HCA Options Trading — Covered Calls, Puts & the Wheel
A complete guide to selling options on HCA Healthcare. Expected premiums, strike selection, real example trades, and the four strategies that actually work for HCA.
Why trade options on HCA?
HCA (HCA Healthcare) is a large-cap healthcare name with an elevated share price and good options liquidity. Implied volatility is moderate — enough premium to make selling options worthwhile, without the heart-stopping price swings you get on speculative names. It also pays a dividend, which adds a second income stream on top of the premium you collect.
Typical monthly premium collected on HCA runs around 1.0-2.0% of capital, which annualizes to roughly 12-24% if you sell new contracts every cycle. Capital required to run a single contract wheel on HCA is $20,000+ — the share price and the 100-share lot size set the minimum, not the strategy.

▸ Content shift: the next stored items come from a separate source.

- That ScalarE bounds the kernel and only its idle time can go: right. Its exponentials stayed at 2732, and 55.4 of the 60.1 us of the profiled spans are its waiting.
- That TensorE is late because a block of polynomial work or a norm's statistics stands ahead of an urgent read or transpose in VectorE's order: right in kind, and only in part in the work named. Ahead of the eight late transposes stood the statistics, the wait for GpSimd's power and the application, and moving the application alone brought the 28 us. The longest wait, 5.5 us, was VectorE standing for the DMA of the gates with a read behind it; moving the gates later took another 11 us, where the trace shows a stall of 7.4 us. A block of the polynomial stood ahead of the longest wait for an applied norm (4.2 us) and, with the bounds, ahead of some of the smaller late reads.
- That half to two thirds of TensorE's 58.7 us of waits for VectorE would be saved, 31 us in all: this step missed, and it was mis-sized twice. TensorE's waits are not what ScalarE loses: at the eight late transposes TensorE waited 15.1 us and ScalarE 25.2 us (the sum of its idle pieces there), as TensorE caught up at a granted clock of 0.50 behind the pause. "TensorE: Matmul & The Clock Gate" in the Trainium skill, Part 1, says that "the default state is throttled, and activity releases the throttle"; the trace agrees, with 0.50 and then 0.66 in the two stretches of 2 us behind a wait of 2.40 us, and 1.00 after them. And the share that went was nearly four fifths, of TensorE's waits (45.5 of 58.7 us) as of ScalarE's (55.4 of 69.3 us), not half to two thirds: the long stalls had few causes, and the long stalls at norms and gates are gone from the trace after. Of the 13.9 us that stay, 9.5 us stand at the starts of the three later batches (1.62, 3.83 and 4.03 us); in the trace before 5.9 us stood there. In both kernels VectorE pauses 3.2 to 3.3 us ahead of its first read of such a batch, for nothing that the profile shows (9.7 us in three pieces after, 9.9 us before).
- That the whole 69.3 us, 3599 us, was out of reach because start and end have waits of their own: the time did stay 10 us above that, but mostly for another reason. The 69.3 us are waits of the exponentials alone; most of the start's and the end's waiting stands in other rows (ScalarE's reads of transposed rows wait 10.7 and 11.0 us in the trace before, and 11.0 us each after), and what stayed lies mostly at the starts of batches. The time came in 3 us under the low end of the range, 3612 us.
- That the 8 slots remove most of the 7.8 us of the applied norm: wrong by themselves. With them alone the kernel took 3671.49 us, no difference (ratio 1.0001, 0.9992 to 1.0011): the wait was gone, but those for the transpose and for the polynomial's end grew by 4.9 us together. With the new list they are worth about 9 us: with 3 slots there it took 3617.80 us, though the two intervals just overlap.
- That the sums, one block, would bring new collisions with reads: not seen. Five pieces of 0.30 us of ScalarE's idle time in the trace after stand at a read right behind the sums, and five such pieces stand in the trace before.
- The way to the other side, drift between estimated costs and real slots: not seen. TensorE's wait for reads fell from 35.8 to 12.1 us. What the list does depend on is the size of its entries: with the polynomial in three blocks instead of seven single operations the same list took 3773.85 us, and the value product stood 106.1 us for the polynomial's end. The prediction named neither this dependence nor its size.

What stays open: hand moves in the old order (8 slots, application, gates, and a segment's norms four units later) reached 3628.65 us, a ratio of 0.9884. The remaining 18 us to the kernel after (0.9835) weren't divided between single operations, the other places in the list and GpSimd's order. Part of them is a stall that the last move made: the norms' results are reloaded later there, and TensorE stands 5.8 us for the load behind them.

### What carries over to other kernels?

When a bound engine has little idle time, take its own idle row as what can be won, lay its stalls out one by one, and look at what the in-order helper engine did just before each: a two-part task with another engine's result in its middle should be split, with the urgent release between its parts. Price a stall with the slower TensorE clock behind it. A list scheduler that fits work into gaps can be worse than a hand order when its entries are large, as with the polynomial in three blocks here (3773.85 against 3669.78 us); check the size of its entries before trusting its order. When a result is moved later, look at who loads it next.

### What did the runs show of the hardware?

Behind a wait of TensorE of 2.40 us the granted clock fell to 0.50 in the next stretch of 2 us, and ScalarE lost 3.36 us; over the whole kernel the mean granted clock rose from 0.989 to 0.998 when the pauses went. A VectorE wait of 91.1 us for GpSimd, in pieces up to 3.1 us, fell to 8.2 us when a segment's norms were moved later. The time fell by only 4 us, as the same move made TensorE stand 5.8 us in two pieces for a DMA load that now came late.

Four strategies that work on HCA
HCA Covered Call
Sell upside calls against 100 shares you already own to collect premium every month while capping your upside.

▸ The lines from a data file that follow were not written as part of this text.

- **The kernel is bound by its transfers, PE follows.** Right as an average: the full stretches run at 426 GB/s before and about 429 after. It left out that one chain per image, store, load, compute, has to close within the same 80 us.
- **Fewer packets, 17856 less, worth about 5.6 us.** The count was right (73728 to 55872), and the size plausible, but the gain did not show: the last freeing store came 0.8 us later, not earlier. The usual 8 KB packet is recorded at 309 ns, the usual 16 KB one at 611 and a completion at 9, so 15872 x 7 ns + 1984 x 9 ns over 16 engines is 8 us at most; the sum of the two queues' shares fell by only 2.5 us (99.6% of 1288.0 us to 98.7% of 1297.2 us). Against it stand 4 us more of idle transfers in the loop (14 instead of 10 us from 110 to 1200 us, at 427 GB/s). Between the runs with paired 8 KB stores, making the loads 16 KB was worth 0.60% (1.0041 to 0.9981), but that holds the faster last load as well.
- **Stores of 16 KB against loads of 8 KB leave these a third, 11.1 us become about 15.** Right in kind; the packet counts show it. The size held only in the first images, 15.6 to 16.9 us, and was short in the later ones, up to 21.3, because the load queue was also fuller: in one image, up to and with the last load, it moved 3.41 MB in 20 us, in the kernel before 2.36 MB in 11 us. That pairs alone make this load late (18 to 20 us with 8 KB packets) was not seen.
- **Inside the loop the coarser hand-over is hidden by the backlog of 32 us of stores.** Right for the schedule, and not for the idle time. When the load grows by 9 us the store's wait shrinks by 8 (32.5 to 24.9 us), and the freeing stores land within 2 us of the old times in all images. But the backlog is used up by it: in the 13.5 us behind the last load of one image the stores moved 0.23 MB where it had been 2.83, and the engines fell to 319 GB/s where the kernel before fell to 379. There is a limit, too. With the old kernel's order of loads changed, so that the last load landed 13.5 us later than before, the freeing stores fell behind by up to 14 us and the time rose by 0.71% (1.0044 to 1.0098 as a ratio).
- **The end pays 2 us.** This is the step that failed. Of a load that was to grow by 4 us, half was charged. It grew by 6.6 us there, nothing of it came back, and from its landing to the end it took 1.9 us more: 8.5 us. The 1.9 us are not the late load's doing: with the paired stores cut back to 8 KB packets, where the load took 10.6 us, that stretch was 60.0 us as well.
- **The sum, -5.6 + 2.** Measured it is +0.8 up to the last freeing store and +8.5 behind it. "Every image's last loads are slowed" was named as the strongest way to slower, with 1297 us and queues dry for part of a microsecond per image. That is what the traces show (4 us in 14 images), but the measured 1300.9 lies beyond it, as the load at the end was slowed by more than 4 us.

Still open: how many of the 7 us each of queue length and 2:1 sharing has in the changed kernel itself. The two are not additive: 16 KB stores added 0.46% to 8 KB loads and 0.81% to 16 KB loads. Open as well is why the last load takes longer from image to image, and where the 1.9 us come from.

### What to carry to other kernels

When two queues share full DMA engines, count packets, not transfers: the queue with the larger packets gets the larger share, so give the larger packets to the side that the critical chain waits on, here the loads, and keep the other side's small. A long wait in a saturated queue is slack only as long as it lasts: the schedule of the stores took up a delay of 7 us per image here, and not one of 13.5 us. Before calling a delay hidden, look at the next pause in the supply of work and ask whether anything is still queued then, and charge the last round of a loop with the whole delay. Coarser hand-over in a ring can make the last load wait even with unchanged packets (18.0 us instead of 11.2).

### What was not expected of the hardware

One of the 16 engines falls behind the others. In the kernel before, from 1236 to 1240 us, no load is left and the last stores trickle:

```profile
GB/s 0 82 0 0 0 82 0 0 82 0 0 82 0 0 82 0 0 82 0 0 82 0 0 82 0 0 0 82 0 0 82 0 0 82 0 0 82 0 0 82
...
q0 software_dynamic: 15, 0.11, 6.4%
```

Read the HCA Covered Call guide →HCA Cash-Secured Put
Sell a put backed by cash so you either get paid to wait or acquire the stock at a discount to today's price.
Read the HCA Cash-Secured Put guide →HCA Wheel
Alternate between cash-secured puts and covered calls on the same ticker to generate continuous premium income.
Read the HCA Wheel guide →HCA Poor Man's Covered Call
Replace the 100 shares with a long-dated deep-ITM LEAPS call and sell short-dated calls against it to reduce capital.
Read the HCA Poor Man's Covered Call guide →HCA options FAQ
What is the best strike price for a HCA covered call?
On HCA, target 5-8% out of the money at 0.20-0.30 delta. On a moderate-volatility stock like this, closer-to-the-money strikes chase premium but spike assignment probability to uncomfortable levels.
How much premium can I collect selling calls on HCA?
Typical monthly premium on HCA is 1.0-2.0% of position value, annualizing to 12-24% when you roll every cycle. Earnings months can pay 2-3x the normal rate because of elevated IV.
What is the best delta for a HCA cash-secured put?
A delta of 0.20-0.30 on HCA balances premium income with assignment probability. Many traders anchor to 0.20 delta as a starting point and adjust based on their willingness to own shares.
How much cash do I need to sell a put on HCA?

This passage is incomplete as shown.